* _ACTIVITY_
Each line that includes "yield" must be copied from the records.

* _SUPPLIED MATERIAL_
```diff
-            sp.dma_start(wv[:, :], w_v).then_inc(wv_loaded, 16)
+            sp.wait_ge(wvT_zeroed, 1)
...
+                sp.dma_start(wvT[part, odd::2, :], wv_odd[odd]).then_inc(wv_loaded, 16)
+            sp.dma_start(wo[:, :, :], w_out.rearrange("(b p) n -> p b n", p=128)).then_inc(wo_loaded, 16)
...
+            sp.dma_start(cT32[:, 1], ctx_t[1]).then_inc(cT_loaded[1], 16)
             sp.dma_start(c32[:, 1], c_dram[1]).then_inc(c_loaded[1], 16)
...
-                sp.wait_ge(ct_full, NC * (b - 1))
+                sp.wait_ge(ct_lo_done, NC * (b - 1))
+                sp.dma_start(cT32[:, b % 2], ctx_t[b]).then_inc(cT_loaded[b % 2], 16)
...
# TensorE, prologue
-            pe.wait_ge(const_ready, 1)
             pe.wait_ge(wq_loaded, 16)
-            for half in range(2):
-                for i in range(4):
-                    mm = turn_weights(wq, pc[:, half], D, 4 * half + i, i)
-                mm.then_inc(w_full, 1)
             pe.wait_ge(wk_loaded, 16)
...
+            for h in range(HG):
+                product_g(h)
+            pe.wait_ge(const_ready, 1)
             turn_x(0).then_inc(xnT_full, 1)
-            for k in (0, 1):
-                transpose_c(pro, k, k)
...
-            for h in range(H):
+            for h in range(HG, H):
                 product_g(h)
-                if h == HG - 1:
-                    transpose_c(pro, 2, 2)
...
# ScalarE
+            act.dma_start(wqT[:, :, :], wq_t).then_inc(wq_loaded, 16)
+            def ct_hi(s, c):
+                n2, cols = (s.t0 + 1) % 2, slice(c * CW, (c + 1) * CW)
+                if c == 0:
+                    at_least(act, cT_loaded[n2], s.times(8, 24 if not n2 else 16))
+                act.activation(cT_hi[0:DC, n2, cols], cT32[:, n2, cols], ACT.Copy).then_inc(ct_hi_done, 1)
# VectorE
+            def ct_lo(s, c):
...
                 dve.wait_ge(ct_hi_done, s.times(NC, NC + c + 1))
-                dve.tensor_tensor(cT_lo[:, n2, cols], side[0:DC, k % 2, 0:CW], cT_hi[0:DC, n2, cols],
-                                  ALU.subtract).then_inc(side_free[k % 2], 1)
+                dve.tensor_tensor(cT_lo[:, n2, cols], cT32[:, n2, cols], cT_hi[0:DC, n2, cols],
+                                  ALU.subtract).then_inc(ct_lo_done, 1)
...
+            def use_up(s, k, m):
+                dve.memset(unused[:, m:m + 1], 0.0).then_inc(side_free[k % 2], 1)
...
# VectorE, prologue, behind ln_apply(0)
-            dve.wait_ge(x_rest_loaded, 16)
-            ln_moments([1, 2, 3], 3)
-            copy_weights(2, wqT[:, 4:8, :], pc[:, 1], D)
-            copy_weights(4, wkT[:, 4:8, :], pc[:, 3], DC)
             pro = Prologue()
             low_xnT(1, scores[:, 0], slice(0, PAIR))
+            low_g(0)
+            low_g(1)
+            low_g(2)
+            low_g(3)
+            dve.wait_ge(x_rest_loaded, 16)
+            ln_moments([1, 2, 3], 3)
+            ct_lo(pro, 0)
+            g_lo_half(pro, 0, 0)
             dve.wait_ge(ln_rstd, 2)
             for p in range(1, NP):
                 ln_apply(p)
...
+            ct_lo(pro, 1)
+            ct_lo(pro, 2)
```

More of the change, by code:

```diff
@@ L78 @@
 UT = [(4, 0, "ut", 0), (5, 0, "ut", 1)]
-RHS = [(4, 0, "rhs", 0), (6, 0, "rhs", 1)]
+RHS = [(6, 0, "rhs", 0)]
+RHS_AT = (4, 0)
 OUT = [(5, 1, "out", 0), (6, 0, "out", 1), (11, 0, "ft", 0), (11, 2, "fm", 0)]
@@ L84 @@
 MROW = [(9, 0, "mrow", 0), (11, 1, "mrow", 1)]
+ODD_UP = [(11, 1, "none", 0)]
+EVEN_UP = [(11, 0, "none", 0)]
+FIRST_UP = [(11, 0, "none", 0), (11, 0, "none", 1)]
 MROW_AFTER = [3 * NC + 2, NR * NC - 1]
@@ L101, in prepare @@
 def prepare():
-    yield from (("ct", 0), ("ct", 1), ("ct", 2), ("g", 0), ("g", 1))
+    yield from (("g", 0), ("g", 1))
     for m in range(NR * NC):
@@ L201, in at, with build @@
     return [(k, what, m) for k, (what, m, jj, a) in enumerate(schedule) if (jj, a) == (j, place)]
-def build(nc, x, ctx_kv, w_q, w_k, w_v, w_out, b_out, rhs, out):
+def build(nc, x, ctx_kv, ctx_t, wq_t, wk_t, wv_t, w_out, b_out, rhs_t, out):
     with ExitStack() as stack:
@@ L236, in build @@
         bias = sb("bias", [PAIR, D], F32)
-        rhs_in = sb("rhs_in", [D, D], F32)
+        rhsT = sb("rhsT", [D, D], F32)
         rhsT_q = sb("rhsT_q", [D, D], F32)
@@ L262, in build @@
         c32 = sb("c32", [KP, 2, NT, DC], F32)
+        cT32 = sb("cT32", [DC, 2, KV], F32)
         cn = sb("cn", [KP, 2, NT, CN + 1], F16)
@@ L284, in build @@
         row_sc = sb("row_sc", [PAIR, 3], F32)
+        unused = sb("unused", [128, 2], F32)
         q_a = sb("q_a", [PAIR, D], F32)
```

* _EXERCISE OUTPUT_
-    yield from (("ct", 0), ("ct", 1), ("ct", 2), ("g", 0), ("g", 1))
+    yield from (("g", 0), ("g", 1))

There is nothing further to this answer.